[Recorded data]
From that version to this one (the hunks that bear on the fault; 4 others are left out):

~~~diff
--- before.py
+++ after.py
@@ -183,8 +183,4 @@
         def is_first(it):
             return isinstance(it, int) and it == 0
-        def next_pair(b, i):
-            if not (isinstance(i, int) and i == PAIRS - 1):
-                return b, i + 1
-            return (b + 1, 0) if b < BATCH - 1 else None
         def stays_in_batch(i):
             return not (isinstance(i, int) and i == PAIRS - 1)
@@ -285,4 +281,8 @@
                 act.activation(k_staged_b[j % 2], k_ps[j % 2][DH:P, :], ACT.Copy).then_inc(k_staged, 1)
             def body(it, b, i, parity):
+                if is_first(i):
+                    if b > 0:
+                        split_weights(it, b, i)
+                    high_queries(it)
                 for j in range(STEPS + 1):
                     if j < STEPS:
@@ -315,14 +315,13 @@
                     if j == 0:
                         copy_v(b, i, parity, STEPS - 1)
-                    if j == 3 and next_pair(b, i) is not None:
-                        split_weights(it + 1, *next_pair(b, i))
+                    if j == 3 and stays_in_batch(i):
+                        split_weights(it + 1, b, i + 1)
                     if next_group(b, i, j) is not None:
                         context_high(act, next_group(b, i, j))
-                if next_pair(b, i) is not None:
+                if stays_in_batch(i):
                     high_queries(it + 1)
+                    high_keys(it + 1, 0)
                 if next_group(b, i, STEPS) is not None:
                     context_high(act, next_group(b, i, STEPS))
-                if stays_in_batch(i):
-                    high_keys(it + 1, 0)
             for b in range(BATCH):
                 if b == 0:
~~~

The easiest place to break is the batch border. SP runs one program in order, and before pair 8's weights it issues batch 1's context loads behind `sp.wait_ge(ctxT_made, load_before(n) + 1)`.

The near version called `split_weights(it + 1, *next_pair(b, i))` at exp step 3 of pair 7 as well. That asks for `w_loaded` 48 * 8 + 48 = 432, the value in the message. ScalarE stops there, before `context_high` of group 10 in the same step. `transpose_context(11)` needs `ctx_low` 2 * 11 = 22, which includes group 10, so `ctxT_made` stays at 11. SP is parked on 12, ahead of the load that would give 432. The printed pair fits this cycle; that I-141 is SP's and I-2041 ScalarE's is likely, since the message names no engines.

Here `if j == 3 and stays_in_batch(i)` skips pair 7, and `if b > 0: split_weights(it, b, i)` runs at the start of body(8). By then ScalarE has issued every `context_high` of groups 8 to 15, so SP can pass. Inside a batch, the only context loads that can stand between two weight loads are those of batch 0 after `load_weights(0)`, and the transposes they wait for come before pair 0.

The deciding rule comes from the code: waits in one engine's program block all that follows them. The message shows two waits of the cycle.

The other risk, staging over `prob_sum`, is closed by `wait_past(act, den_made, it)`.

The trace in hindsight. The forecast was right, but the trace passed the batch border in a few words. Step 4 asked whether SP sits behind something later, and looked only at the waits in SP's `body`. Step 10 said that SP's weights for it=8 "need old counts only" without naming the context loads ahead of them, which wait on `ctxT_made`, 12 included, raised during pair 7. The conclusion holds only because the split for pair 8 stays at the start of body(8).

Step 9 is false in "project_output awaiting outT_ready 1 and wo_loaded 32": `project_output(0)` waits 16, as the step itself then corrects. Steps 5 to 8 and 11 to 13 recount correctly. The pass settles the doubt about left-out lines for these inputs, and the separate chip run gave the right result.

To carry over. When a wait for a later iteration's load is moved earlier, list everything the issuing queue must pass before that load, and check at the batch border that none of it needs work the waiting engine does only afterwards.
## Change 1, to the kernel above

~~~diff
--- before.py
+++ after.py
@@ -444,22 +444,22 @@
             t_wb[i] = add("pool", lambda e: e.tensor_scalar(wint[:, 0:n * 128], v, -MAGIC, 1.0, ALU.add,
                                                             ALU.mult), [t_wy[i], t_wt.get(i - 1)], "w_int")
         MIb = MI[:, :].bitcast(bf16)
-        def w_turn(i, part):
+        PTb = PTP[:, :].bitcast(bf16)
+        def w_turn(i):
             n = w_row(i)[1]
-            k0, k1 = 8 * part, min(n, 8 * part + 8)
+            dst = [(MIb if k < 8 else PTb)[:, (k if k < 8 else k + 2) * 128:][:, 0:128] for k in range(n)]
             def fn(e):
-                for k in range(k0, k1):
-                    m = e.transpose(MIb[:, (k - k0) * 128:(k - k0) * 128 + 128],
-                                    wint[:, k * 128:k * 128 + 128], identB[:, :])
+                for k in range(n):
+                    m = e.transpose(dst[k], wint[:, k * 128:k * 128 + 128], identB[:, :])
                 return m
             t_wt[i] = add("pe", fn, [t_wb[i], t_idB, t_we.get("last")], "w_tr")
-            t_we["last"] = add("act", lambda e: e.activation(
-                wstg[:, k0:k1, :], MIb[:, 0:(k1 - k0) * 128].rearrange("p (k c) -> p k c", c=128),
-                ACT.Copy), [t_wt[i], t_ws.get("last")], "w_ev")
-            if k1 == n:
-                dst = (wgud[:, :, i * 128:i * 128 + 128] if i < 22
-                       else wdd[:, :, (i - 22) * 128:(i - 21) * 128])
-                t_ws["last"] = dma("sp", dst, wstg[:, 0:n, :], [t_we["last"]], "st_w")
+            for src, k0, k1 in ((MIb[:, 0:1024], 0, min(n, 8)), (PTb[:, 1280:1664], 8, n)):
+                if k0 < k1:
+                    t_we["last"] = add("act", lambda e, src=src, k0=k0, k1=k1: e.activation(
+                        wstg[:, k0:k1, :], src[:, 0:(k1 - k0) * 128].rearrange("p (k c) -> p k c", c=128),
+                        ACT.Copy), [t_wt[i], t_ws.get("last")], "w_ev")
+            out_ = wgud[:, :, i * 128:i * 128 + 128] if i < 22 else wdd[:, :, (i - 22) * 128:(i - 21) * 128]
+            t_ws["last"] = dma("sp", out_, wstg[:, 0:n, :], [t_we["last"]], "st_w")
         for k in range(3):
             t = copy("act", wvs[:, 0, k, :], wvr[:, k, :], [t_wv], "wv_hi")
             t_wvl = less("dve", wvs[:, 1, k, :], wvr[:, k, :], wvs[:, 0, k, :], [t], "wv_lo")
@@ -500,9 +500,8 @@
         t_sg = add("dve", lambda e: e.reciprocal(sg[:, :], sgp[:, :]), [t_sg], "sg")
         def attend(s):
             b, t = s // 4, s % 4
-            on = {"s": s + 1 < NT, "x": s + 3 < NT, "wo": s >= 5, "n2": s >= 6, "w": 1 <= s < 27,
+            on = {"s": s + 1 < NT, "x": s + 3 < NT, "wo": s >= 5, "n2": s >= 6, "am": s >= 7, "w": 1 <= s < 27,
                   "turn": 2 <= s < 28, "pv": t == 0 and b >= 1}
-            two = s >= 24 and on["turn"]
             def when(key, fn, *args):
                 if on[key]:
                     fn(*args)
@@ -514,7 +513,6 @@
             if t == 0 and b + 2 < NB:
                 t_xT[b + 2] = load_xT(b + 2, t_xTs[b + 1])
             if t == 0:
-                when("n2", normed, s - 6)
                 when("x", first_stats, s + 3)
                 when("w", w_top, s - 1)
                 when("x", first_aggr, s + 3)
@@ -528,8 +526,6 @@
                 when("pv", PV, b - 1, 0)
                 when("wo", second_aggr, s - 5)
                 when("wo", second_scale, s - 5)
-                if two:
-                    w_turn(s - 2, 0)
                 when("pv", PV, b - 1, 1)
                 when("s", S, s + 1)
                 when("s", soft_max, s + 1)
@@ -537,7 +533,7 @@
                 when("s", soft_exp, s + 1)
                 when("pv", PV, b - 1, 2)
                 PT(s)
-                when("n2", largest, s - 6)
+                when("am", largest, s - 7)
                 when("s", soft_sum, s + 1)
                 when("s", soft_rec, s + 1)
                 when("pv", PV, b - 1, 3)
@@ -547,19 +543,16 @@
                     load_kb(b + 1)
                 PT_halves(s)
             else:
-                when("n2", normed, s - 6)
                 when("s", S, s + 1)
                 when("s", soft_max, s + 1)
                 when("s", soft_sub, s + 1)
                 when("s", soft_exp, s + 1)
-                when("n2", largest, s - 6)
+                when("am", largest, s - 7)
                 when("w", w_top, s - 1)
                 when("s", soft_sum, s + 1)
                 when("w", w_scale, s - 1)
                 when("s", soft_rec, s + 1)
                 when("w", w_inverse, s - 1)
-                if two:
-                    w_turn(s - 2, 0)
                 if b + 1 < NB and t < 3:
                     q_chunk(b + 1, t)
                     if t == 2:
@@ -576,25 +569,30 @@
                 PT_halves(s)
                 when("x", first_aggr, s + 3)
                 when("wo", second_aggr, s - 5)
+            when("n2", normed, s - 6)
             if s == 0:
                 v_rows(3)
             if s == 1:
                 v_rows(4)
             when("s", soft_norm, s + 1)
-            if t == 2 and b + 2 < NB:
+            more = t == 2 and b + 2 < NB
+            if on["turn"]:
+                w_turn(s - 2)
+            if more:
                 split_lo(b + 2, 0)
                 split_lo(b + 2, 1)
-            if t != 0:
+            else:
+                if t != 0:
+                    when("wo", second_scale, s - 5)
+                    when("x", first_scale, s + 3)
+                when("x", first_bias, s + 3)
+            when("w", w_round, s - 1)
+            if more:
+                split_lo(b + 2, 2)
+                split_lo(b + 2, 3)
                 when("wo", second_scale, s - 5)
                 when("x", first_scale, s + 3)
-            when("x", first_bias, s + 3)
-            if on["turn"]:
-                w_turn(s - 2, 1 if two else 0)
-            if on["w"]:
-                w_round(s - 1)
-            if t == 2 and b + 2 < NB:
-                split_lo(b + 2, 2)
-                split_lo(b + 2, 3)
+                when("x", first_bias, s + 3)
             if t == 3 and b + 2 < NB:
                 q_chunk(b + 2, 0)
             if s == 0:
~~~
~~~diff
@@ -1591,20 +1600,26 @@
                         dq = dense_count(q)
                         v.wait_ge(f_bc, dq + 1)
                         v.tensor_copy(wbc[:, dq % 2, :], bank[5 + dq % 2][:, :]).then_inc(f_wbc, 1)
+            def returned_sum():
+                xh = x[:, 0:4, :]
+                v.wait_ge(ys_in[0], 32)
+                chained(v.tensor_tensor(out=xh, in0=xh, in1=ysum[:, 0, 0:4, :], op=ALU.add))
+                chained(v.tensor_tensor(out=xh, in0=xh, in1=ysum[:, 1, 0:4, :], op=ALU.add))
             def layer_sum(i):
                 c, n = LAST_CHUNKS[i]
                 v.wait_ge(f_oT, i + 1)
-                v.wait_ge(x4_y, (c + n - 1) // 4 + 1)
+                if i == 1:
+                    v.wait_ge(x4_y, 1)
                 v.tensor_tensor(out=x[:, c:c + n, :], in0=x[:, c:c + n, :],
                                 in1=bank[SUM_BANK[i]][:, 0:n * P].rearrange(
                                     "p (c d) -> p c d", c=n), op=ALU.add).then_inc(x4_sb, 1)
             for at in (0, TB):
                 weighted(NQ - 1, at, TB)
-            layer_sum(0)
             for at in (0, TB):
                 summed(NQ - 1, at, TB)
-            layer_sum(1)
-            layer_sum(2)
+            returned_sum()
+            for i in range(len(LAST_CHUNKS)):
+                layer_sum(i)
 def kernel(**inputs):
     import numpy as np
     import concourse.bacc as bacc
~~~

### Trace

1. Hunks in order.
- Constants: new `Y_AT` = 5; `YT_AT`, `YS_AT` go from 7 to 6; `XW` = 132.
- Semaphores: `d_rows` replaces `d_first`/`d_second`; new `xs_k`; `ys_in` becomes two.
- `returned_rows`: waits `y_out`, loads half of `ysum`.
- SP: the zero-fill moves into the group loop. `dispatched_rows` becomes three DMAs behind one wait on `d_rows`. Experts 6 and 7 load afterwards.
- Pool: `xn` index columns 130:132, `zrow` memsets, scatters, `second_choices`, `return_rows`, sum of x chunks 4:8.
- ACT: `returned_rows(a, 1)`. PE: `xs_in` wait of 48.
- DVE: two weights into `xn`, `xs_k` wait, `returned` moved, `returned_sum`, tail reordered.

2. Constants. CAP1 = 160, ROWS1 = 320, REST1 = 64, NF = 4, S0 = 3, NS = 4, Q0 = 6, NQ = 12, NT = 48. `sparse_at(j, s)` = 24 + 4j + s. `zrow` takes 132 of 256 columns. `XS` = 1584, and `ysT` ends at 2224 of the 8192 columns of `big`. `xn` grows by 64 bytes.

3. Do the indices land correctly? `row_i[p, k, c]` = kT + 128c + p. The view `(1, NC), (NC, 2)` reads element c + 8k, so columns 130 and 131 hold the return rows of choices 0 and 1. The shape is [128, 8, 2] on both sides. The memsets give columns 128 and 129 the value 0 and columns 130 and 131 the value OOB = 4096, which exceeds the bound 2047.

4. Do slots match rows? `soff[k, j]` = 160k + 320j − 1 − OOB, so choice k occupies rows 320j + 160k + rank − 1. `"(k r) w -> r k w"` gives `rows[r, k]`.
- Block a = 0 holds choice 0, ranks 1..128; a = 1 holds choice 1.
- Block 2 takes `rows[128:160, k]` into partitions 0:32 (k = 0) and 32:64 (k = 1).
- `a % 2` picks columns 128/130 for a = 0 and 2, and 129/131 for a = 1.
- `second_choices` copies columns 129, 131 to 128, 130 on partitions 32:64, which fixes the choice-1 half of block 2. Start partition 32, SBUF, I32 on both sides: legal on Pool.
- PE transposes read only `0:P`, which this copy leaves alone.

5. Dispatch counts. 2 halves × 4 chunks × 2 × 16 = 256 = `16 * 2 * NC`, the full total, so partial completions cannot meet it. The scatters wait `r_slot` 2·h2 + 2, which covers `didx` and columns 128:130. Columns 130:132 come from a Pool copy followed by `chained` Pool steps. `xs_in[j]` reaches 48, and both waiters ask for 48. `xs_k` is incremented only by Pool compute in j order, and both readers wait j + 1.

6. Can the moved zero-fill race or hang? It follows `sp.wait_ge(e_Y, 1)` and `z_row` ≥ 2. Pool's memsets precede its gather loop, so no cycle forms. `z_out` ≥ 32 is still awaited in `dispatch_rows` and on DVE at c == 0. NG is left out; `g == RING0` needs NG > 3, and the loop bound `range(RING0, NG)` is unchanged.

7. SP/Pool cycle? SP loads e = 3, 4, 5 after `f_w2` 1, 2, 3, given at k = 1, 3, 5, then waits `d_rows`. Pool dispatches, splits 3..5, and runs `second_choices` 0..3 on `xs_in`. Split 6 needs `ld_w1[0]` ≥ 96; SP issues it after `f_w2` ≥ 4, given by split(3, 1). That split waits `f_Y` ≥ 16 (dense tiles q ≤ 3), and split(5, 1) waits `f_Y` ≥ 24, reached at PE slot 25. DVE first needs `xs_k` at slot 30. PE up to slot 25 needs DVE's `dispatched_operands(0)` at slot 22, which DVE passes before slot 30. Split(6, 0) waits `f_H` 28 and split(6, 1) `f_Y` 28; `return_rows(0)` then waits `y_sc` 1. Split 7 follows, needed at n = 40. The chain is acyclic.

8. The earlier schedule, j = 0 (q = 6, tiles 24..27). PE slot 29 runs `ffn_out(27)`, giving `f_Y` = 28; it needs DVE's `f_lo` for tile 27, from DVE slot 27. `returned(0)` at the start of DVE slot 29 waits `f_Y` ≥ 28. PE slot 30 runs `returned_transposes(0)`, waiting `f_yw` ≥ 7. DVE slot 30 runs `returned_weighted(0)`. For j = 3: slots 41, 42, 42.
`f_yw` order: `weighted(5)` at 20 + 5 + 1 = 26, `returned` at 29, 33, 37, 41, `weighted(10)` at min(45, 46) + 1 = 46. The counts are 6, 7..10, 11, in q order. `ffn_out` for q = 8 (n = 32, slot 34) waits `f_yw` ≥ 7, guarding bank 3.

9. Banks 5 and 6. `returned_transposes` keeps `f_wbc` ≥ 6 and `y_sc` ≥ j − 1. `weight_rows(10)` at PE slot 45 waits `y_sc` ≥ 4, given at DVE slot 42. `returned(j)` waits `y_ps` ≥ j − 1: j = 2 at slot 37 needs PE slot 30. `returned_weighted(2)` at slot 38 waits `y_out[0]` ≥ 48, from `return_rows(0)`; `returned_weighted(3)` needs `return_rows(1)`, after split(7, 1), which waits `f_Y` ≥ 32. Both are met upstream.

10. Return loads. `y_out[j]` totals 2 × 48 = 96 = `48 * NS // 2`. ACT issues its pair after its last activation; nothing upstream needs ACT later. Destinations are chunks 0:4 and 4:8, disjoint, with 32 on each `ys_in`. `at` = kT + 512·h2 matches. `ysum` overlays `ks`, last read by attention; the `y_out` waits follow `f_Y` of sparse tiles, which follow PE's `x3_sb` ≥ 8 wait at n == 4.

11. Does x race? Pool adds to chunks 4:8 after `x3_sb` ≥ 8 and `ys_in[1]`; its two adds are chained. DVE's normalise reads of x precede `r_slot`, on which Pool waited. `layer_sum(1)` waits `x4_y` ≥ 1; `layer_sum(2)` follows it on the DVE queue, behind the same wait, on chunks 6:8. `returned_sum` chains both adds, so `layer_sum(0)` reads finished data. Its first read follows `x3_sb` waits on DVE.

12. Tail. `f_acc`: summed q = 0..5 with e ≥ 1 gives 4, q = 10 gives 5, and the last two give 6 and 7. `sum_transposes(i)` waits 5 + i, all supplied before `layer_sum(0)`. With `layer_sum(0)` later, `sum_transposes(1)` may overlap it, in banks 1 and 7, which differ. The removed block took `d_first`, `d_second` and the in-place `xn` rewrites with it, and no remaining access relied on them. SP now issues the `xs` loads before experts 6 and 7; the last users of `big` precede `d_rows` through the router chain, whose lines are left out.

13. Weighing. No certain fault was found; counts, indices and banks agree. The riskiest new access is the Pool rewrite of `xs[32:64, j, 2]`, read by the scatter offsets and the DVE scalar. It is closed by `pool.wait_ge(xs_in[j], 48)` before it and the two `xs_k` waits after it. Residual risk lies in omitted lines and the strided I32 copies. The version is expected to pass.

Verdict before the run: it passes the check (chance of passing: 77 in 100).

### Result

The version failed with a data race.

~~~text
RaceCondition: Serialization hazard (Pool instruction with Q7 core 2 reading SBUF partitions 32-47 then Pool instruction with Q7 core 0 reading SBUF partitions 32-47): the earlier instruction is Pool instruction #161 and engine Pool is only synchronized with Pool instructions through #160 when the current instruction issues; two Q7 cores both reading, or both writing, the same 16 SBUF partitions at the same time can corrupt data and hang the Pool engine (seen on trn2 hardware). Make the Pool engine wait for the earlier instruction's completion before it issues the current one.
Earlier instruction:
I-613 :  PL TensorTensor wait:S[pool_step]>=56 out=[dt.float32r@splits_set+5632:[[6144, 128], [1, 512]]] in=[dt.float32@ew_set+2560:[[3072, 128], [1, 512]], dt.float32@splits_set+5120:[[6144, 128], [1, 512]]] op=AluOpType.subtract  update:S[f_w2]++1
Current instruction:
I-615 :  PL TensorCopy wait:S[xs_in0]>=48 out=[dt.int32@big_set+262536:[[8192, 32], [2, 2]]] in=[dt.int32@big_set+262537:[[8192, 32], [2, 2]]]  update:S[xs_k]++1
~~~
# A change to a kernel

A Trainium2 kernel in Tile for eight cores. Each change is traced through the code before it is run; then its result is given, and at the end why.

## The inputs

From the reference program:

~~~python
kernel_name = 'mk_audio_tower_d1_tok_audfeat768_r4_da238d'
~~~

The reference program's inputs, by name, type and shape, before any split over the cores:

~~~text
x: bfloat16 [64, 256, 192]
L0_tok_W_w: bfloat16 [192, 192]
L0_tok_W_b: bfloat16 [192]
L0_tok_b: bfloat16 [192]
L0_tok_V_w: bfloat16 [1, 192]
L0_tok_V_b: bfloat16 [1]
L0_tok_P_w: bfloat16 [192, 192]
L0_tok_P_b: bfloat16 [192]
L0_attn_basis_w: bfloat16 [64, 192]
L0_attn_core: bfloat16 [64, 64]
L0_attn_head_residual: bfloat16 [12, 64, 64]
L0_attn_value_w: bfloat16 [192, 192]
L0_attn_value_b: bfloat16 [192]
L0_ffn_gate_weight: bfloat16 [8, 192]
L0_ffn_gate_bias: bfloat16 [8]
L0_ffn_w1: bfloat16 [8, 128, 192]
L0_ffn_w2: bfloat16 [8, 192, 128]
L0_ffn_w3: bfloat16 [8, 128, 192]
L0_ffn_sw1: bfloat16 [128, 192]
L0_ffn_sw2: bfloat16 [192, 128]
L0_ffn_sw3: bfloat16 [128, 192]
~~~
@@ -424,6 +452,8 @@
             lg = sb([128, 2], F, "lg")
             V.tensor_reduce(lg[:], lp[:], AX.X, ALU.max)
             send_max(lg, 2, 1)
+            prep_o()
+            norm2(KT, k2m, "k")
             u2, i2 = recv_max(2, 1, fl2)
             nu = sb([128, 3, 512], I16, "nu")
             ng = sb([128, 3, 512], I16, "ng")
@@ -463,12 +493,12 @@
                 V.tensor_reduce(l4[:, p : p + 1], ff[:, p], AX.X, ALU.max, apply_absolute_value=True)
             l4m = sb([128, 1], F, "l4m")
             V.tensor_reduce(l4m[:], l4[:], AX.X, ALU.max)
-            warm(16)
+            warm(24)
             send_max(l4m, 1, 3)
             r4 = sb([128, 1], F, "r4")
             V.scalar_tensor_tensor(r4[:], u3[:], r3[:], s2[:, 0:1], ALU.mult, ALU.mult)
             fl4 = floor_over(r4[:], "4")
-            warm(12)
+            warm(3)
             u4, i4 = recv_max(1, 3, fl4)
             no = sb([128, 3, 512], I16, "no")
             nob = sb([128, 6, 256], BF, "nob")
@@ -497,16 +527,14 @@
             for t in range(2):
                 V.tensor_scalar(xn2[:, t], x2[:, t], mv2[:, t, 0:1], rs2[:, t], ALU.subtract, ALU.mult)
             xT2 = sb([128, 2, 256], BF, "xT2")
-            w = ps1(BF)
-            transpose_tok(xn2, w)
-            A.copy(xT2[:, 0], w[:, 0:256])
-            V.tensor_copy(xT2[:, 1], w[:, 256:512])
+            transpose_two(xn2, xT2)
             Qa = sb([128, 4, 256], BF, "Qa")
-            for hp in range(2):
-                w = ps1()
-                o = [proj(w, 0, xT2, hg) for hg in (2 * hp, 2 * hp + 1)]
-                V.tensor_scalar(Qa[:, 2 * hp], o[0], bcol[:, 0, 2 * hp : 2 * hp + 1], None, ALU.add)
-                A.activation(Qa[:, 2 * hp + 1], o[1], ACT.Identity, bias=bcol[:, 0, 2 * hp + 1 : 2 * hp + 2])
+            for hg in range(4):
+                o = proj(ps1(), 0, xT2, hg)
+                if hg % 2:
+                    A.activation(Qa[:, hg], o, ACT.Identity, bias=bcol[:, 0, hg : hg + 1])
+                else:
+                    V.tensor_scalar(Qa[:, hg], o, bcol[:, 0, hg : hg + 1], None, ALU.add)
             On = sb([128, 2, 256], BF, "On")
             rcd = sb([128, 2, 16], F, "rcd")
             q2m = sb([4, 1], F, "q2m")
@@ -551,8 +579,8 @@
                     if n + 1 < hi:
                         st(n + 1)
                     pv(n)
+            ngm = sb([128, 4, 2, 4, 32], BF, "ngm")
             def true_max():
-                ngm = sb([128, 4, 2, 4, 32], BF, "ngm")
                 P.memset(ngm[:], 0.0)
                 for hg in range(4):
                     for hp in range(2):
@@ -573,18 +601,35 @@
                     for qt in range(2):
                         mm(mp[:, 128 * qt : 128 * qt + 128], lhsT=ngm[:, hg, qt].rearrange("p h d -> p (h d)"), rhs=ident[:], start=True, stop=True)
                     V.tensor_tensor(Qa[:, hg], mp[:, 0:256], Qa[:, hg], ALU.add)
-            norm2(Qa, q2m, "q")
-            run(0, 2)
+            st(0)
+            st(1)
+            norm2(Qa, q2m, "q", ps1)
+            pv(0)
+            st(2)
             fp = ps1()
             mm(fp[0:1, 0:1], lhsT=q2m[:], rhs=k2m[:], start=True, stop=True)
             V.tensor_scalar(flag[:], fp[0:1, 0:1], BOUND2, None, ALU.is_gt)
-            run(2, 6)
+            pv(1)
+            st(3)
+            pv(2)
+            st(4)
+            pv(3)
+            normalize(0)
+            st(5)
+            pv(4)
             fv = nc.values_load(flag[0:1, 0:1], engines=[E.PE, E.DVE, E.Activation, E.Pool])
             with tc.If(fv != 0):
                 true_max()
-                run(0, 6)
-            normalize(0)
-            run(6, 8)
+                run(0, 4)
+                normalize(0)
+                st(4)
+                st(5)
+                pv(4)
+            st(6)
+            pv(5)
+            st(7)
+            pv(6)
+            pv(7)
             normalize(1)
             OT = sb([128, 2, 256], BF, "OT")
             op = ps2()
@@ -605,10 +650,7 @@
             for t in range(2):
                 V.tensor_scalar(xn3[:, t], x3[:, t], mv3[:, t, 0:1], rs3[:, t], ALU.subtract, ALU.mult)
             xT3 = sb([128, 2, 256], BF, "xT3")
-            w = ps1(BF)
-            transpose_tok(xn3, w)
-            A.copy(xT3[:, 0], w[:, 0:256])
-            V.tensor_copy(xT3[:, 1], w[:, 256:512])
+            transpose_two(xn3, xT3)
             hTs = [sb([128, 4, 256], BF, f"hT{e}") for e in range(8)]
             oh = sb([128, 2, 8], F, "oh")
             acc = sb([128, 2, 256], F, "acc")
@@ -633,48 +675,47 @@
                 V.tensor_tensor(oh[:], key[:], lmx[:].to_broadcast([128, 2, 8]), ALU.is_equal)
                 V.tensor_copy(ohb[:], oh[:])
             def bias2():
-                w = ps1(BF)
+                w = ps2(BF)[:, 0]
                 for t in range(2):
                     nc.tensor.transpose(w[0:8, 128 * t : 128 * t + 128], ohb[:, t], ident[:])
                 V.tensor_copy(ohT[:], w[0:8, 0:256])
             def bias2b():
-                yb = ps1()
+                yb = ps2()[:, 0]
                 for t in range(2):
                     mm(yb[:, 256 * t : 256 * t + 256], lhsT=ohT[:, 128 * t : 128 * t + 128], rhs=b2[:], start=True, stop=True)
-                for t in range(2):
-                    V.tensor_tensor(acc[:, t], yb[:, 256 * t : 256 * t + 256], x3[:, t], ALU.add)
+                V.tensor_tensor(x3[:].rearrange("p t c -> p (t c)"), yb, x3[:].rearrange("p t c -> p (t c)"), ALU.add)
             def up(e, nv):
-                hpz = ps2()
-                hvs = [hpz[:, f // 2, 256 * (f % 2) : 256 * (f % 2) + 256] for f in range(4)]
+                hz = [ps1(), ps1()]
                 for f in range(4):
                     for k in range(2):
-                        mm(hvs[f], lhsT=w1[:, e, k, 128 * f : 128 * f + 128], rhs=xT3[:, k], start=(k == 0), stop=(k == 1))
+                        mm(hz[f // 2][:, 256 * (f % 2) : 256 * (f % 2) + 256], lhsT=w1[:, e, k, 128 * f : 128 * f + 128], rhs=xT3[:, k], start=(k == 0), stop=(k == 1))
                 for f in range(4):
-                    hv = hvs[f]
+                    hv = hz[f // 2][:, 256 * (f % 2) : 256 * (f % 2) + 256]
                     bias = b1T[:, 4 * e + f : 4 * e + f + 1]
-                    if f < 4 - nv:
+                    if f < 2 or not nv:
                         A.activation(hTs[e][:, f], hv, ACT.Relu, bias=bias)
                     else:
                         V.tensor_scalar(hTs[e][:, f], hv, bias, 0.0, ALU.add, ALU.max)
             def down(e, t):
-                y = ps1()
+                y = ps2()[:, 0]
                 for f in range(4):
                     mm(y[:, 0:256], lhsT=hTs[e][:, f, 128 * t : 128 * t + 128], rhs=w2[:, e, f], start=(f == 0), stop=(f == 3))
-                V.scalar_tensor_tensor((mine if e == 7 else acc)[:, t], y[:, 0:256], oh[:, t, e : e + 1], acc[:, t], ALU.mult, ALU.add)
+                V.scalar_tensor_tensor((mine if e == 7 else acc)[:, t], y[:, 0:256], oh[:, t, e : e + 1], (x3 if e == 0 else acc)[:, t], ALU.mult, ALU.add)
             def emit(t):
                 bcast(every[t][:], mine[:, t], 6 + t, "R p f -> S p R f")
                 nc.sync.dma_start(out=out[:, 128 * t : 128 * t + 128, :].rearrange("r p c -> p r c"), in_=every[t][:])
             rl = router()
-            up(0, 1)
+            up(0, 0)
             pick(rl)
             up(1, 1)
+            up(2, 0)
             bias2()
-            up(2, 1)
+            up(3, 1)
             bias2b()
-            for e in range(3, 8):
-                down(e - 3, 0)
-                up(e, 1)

* **ASSIGNMENT**:
Locate the word "SBUF" in the records above, and return each line that has it.

* **RESPONSE TO THIS TASK**:
- `second_choices` copies columns 129, 131 to 128, 130 on partitions 32:64, which fixes the choice-1 half of block 2. Start partition 32, SBUF, I32 on both sides: legal on Pool.
RaceCondition: Serialization hazard (Pool instruction with Q7 core 2 reading SBUF partitions 32-47 then Pool instruction with Q7 core 0 reading SBUF partitions 32-47): the earlier instruction is Pool instruction #161 and engine Pool is only synchronized with Pool instructions through #160 when the current instruction issues; two Q7 cores both reading, or both writing, the same 16 SBUF partitions at the same time can corrupt data and hang the Pool engine (seen on trn2 hardware). Make the Pool engine wait for the earlier instruction's completion before it issues the current one.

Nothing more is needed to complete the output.